▶ [Problem details]
The expected result is every entry, retyped character for character.

▶ [Entries shown]
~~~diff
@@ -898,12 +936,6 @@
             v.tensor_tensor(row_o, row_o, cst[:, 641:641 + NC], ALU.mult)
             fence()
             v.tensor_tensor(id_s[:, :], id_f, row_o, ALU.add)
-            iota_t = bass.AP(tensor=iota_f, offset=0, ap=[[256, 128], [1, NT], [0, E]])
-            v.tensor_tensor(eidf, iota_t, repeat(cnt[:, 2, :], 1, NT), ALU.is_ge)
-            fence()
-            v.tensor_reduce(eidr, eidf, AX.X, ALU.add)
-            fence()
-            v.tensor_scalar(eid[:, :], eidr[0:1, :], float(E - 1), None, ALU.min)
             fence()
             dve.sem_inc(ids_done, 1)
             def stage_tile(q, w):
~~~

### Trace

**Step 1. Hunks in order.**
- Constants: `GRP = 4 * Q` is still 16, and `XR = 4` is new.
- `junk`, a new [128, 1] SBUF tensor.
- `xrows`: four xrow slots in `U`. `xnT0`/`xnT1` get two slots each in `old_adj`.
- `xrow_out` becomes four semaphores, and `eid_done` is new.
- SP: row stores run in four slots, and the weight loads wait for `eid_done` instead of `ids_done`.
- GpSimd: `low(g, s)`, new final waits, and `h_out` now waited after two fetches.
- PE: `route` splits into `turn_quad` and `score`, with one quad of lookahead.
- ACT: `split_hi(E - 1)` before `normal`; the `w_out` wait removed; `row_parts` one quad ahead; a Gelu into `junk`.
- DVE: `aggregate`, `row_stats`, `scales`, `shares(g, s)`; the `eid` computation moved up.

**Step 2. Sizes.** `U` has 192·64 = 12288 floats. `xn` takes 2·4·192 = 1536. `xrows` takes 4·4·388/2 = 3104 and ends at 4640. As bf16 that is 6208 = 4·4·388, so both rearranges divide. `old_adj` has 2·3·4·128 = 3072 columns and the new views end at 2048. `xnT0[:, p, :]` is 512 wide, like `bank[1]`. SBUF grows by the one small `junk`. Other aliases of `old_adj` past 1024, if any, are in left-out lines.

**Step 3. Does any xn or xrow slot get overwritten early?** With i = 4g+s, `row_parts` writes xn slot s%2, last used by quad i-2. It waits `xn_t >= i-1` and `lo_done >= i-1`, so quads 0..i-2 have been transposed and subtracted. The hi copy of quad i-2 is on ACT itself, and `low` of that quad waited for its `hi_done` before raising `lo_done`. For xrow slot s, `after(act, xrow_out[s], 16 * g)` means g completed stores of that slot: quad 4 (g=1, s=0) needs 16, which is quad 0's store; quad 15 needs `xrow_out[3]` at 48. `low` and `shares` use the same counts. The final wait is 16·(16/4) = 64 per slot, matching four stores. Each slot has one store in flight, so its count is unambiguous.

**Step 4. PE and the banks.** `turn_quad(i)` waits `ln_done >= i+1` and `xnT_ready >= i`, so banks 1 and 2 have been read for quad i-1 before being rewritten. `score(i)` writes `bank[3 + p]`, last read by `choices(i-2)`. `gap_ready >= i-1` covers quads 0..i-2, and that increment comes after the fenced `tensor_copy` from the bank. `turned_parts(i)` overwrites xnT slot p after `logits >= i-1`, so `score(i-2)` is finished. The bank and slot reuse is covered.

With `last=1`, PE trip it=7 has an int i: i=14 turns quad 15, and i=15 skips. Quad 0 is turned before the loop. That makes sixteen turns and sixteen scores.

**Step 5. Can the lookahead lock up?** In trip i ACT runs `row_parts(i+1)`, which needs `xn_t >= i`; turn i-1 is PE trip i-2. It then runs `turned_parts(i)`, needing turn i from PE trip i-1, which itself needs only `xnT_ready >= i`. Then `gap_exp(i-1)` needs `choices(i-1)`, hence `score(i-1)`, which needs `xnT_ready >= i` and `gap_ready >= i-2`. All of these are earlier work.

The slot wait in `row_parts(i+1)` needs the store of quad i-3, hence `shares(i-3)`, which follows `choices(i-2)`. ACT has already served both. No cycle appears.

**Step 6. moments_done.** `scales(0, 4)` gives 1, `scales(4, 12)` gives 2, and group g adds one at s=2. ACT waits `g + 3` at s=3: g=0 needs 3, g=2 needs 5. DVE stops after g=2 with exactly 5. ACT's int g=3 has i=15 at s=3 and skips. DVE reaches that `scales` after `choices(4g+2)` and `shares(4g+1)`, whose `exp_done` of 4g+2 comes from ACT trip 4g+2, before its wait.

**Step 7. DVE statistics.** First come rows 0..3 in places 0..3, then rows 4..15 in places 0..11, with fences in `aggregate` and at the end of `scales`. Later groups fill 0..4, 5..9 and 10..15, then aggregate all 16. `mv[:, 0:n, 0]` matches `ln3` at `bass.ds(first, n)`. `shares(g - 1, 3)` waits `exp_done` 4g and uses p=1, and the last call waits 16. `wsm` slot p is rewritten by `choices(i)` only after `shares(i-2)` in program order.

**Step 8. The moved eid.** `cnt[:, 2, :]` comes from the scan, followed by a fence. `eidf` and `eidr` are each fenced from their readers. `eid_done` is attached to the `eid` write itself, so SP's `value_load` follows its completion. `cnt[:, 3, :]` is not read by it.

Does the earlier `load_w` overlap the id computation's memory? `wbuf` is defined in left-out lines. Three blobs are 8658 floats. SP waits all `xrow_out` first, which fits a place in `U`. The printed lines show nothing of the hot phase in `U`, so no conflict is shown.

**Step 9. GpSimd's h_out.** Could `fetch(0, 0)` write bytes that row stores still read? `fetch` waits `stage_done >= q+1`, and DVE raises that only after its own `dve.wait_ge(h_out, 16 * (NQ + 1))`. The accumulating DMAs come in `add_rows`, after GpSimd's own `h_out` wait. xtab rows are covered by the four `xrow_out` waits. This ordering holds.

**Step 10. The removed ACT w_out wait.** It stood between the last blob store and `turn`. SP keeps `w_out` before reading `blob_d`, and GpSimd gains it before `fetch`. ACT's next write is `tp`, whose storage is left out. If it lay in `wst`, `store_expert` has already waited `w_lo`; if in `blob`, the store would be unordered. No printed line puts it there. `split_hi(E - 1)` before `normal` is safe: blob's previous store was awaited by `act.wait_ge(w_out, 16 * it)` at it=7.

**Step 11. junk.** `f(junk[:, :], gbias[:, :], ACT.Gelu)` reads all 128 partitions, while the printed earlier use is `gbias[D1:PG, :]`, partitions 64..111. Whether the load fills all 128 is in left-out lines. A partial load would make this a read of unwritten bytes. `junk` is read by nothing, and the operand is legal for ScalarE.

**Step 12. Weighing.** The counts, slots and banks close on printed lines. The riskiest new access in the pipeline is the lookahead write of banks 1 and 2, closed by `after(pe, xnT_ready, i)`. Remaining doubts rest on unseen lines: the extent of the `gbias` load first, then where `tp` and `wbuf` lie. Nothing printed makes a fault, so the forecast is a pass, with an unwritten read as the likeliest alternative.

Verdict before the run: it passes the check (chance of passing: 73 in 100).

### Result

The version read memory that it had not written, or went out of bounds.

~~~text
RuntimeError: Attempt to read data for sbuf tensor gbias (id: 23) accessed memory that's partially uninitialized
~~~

▶ [Answer space]
~~~diff
@@ -898,12 +936,6 @@
             v.tensor_tensor(row_o, row_o, cst[:, 641:641 + NC], ALU.mult)
             fence()
             v.tensor_tensor(id_s[:, :], id_f, row_o, ALU.add)
-            iota_t = bass.AP(tensor=iota_f, offset=0, ap=[[256, 128], [1, NT], [0, E]])
-            v.tensor_tensor(eidf, iota_t, repeat(cnt[:, 2, :], 1, NT), ALU.is_ge)
-            fence()
-            v.tensor_reduce(eidr, eidf, AX.X, ALU.add)
-            fence()
-            v.tensor_scalar(eid[:, :], eidr[0:1, :], float(E - 1), None, ALU.min)
             fence()
             dve.sem_inc(ids_done, 1)
             def stage_tile(q, w):
~~~

### Trace

**Step 1. Hunks in order.**
- Constants: `GRP = 4 * Q` is still 16, and `XR = 4` is new.
- `junk`, a new [128, 1] SBUF tensor.
- `xrows`: four xrow slots in `U`. `xnT0`/`xnT1` get two slots each in `old_adj`.
- `xrow_out` becomes four semaphores, and `eid_done` is new.
- SP: row stores run in four slots, and the weight loads wait for `eid_done` instead of `ids_done`.
- GpSimd: `low(g, s)`, new final waits, and `h_out` now waited after two fetches.
- PE: `route` splits into `turn_quad` and `score`, with one quad of lookahead.
- ACT: `split_hi(E - 1)` before `normal`; the `w_out` wait removed; `row_parts` one quad ahead; a Gelu into `junk`.
- DVE: `aggregate`, `row_stats`, `scales`, `shares(g, s)`; the `eid` computation moved up.

**Step 2. Sizes.** `U` has 192·64 = 12288 floats. `xn` takes 2·4·192 = 1536. `xrows` takes 4·4·388/2 = 3104 and ends at 4640. As bf16 that is 6208 = 4·4·388, so both rearranges divide. `old_adj` has 2·3·4·128 = 3072 columns and the new views end at 2048. `xnT0[:, p, :]` is 512 wide, like `bank[1]`. SBUF grows by the one small `junk`. Other aliases of `old_adj` past 1024, if any, are in left-out lines.

**Step 3. Does any xn or xrow slot get overwritten early?** With i = 4g+s, `row_parts` writes xn slot s%2, last used by quad i-2. It waits `xn_t >= i-1` and `lo_done >= i-1`, so quads 0..i-2 have been transposed and subtracted. The hi copy of quad i-2 is on ACT itself, and `low` of that quad waited for its `hi_done` before raising `lo_done`. For xrow slot s, `after(act, xrow_out[s], 16 * g)` means g completed stores of that slot: quad 4 (g=1, s=0) needs 16, which is quad 0's store; quad 15 needs `xrow_out[3]` at 48. `low` and `shares` use the same counts. The final wait is 16·(16/4) = 64 per slot, matching four stores. Each slot has one store in flight, so its count is unambiguous.

**Step 4. PE and the banks.** `turn_quad(i)` waits `ln_done >= i+1` and `xnT_ready >= i`, so banks 1 and 2 have been read for quad i-1 before being rewritten. `score(i)` writes `bank[3 + p]`, last read by `choices(i-2)`. `gap_ready >= i-1` covers quads 0..i-2, and that increment comes after the fenced `tensor_copy` from the bank. `turned_parts(i)` overwrites xnT slot p after `logits >= i-1`, so `score(i-2)` is finished. The bank and slot reuse is covered.

With `last=1`, PE trip it=7 has an int i: i=14 turns quad 15, and i=15 skips. Quad 0 is turned before the loop. That makes sixteen turns and sixteen scores.

**Step 5. Can the lookahead lock up?** In trip i ACT runs `row_parts(i+1)`, which needs `xn_t >= i`; turn i-1 is PE trip i-2. It then runs `turned_parts(i)`, needing turn i from PE trip i-1, which itself needs only `xnT_ready >= i`. Then `gap_exp(i-1)` needs `choices(i-1)`, hence `score(i-1)`, which needs `xnT_ready >= i` and `gap_ready >= i-2`. All of these are earlier work.

The slot wait in `row_parts(i+1)` needs the store of quad i-3, hence `shares(i-3)`, which follows `choices(i-2)`. ACT has already served both. No cycle appears.

**Step 6. moments_done.** `scales(0, 4)` gives 1, `scales(4, 12)` gives 2, and group g adds one at s=2. ACT waits `g + 3` at s=3: g=0 needs 3, g=2 needs 5. DVE stops after g=2 with exactly 5. ACT's int g=3 has i=15 at s=3 and skips. DVE reaches that `scales` after `choices(4g+2)` and `shares(4g+1)`, whose `exp_done` of 4g+2 comes from ACT trip 4g+2, before its wait.

**Step 7. DVE statistics.** First come rows 0..3 in places 0..3, then rows 4..15 in places 0..11, with fences in `aggregate` and at the end of `scales`. Later groups fill 0..4, 5..9 and 10..15, then aggregate all 16. `mv[:, 0:n, 0]` matches `ln3` at `bass.ds(first, n)`. `shares(g - 1, 3)` waits `exp_done` 4g and uses p=1, and the last call waits 16. `wsm` slot p is rewritten by `choices(i)` only after `shares(i-2)` in program order.

**Step 8. The moved eid.** `cnt[:, 2, :]` comes from the scan, followed by a fence. `eidf` and `eidr` are each fenced from their readers. `eid_done` is attached to the `eid` write itself, so SP's `value_load` follows its completion. `cnt[:, 3, :]` is not read by it.

Does the earlier `load_w` overlap the id computation's memory? `wbuf` is defined in left-out lines. Three blobs are 8658 floats. SP waits all `xrow_out` first, which fits a place in `U`. The printed lines show nothing of the hot phase in `U`, so no conflict is shown.

**Step 9. GpSimd's h_out.** Could `fetch(0, 0)` write bytes that row stores still read? `fetch` waits `stage_done >= q+1`, and DVE raises that only after its own `dve.wait_ge(h_out, 16 * (NQ + 1))`. The accumulating DMAs come in `add_rows`, after GpSimd's own `h_out` wait. xtab rows are covered by the four `xrow_out` waits. This ordering holds.

**Step 10. The removed ACT w_out wait.** It stood between the last blob store and `turn`. SP keeps `w_out` before reading `blob_d`, and GpSimd gains it before `fetch`. ACT's next write is `tp`, whose storage is left out. If it lay in `wst`, `store_expert` has already waited `w_lo`; if in `blob`, the store would be unordered. No printed line puts it there. `split_hi(E - 1)` before `normal` is safe: blob's previous store was awaited by `act.wait_ge(w_out, 16 * it)` at it=7.

**Step 11. junk.** `f(junk[:, :], gbias[:, :], ACT.Gelu)` reads all 128 partitions, while the printed earlier use is `gbias[D1:PG, :]`, partitions 64..111. Whether the load fills all 128 is in left-out lines. A partial load would make this a read of unwritten bytes. `junk` is read by nothing, and the operand is legal for ScalarE.

**Step 12. Weighing.** The counts, slots and banks close on printed lines. The riskiest new access in the pipeline is the lookahead write of banks 1 and 2, closed by `after(pe, xnT_ready, i)`. Remaining doubts rest on unseen lines: the extent of the `gbias` load first, then where `tp` and `wbuf` lie. Nothing printed makes a fault, so the forecast is a pass, with an unwritten read as the likeliest alternative.

Verdict before the run: it passes the check (chance of passing: 73 in 100).

### Result

The version read memory that it had not written, or went out of bounds.

~~~text
RuntimeError: Attempt to read data for sbuf tensor gbias (id: 23) accessed memory that's partially uninitialized
~~~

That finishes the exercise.